* DESCRIPTION OF THE TASK *
Check each line of the records for "kernel"; collect those that have it.

* RECORD EXCERPTS *
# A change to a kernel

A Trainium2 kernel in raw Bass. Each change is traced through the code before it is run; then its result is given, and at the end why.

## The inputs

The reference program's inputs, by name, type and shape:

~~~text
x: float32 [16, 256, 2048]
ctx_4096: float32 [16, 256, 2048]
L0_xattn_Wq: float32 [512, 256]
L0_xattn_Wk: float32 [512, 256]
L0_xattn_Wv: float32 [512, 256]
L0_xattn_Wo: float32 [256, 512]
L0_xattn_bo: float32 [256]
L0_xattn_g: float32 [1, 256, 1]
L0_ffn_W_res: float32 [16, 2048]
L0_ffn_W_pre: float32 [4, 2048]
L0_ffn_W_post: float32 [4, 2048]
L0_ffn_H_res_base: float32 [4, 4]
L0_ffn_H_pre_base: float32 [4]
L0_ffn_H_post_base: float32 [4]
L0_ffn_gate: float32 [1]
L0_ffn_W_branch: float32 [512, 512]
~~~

* EXERCISE RESULT *
# A change to a kernel
A Trainium2 kernel in raw Bass. Each change is traced through the code before it is run; then its result is given, and at the end why.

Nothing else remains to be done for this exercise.